The Press

Hospital parking fees enough to make you sick

- JANE BOWRON

How many times have you visited family and friends in hospital and nearly blown a gasket when called upon to cough up obscene sums of money for parking fees?

Visitors of the sick and dying are taken advantage of by greedy car park owners who know that people are so anxious to see their loved ones they will shell out the required dosh to see them. Even if they don’t have the money, they will risk paying a fine for the greater good of cheering someone up, in order to offer support and advocacy.

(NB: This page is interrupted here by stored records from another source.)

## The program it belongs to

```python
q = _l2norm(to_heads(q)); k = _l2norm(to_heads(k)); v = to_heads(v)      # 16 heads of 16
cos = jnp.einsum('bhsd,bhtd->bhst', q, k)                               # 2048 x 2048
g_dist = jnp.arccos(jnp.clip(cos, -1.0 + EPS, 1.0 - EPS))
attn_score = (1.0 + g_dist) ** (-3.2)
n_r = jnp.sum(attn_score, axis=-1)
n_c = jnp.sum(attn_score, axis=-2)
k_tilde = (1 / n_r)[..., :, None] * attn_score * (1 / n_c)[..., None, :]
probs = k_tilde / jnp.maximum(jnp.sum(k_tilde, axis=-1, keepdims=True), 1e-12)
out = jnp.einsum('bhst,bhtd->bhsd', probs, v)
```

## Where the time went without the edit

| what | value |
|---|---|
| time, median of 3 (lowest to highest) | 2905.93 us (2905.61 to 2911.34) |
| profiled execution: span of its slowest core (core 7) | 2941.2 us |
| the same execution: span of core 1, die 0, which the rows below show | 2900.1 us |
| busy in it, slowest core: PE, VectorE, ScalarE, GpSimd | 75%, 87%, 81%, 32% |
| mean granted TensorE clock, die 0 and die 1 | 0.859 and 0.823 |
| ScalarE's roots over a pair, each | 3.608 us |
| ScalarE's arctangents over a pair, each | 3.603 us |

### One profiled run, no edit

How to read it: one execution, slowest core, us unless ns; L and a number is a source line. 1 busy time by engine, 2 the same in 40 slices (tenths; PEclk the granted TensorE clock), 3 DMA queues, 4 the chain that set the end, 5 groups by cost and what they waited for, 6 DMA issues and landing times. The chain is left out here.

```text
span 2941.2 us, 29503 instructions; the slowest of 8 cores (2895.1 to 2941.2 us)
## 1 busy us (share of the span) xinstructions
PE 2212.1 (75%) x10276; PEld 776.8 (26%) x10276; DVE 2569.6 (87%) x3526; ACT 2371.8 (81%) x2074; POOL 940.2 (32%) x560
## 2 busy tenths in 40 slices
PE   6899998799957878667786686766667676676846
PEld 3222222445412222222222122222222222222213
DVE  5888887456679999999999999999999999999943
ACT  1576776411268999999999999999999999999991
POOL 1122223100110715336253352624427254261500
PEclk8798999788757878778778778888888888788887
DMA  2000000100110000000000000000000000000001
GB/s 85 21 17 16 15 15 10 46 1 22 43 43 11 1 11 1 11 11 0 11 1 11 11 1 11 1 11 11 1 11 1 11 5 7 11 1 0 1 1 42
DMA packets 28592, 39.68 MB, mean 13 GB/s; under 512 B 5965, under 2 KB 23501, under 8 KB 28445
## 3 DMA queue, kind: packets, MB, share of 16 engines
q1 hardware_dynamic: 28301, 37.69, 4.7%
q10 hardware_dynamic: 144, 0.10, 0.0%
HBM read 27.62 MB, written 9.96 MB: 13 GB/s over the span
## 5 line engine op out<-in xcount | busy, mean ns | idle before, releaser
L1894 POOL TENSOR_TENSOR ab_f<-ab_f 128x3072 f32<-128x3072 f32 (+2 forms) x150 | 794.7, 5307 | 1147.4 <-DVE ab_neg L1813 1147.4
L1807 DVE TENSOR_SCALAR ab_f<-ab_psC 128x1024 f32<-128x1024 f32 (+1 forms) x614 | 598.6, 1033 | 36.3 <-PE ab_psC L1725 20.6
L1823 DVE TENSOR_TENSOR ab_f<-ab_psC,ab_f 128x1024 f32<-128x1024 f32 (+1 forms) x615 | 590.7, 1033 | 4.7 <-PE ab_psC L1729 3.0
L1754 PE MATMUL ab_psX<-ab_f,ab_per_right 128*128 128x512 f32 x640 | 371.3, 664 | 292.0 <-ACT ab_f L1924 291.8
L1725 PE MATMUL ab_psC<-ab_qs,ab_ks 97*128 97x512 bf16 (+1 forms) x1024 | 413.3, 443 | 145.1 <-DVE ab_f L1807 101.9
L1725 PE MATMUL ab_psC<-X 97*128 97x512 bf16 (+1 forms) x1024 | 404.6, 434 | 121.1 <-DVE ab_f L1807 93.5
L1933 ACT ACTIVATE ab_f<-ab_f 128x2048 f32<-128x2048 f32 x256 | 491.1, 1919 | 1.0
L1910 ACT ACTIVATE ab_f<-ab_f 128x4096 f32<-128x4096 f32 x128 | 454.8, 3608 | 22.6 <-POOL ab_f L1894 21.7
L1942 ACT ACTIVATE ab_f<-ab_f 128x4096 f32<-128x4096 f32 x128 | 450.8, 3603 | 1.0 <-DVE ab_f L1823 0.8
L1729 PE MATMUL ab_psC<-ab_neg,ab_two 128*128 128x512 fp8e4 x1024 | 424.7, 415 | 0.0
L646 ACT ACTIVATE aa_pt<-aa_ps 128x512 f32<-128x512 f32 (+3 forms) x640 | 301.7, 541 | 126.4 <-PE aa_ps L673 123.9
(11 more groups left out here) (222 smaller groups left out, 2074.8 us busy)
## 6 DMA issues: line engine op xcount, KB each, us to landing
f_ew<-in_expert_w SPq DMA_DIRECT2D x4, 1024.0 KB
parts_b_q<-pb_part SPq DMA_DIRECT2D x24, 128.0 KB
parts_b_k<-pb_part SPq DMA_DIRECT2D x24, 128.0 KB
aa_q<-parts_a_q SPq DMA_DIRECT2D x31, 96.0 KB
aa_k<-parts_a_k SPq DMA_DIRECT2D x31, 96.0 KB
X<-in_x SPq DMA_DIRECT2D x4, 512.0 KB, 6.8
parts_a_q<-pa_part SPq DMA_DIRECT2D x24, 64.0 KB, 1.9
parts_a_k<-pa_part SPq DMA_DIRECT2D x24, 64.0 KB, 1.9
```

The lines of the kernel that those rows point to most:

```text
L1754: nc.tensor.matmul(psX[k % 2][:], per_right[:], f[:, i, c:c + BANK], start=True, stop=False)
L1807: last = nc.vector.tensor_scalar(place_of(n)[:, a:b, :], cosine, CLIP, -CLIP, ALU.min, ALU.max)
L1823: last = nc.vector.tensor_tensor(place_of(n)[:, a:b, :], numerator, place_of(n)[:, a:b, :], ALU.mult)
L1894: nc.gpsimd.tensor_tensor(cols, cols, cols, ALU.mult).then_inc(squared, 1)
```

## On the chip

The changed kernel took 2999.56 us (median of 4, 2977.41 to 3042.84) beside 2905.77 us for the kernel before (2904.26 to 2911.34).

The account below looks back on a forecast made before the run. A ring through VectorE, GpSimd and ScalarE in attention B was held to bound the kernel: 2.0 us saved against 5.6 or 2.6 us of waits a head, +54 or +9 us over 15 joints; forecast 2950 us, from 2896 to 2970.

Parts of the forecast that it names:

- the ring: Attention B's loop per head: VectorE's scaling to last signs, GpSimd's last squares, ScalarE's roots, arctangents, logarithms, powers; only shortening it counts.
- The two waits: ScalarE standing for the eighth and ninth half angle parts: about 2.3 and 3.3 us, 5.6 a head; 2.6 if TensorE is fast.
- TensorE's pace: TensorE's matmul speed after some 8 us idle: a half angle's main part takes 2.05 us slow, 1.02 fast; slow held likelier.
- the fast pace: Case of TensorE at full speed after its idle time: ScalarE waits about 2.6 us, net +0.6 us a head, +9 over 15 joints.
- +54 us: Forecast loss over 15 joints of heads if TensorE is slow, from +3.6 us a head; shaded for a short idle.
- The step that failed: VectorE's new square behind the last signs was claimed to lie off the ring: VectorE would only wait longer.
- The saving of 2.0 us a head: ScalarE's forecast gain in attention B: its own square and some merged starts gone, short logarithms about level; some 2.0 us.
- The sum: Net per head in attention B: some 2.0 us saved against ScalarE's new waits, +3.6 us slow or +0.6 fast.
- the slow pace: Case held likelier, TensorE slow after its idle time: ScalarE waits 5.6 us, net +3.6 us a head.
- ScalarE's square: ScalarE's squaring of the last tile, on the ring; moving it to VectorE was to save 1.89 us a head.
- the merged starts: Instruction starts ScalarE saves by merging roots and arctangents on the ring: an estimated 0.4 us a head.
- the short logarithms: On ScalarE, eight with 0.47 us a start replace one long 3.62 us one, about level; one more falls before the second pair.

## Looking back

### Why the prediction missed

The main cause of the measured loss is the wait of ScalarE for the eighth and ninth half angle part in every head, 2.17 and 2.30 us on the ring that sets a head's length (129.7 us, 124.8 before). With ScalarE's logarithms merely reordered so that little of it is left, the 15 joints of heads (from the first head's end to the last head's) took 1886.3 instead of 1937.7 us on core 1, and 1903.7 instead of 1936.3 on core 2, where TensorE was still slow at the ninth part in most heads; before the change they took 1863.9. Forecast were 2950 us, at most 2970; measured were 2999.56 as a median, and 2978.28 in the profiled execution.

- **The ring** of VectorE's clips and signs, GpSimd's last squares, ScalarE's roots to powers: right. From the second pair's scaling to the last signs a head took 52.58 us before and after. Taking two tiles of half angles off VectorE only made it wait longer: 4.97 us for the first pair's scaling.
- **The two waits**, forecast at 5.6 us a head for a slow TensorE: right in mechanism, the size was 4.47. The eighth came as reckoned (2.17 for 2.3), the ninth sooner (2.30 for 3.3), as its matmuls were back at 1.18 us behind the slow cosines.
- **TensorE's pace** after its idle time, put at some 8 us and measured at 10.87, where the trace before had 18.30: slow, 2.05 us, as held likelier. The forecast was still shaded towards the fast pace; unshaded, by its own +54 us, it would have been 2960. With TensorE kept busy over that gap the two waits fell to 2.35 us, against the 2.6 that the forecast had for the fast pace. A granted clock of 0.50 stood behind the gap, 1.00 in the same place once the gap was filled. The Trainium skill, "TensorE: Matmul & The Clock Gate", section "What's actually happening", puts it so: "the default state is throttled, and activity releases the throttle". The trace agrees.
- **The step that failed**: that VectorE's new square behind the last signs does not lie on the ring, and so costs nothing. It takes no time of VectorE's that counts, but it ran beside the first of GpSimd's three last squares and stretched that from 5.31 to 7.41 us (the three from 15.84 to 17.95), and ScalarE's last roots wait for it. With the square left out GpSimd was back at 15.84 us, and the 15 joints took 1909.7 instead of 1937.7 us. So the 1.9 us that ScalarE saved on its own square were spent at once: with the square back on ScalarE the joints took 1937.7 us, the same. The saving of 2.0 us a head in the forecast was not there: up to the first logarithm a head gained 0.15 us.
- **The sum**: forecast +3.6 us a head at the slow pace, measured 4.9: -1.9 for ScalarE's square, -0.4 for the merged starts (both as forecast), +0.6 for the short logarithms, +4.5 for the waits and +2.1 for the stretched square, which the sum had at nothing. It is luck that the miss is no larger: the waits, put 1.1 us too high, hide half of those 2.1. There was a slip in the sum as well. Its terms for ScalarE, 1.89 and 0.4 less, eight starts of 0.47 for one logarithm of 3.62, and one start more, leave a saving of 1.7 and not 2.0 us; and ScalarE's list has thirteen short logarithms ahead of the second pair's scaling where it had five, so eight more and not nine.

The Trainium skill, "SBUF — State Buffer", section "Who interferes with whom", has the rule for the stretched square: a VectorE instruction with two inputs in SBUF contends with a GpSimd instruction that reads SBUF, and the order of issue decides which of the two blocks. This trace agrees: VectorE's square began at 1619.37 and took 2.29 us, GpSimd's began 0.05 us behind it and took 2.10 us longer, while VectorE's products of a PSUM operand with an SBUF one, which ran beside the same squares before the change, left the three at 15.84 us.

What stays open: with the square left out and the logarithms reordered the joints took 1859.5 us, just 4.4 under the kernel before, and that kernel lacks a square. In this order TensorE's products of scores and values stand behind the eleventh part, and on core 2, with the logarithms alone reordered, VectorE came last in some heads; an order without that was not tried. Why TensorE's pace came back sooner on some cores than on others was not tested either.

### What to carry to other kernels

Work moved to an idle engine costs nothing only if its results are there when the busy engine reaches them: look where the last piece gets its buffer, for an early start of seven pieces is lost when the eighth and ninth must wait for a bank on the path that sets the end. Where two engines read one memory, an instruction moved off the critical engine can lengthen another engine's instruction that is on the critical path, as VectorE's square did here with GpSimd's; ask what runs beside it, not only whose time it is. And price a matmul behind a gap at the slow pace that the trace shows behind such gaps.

And there’s the rub. We feel mean at quibbling about shelling out money to visit a poorly friend or family member, and some hospital car park owners capitalise on these mixed emotions. Patients too are well aware of the financial cost a friend or relative may be incurring and will urge their visitors to stay only a short while for fear of them being hit with a heavy fine.

The psychologi­cal benefits of having one’s nearest and dearest come to see you when you’re often at your lowest are obvious. Their support is a necessary part of the recovery, and a great boost for a patient who may be feeling alienated in the clinical and strange environmen­t of a hospital.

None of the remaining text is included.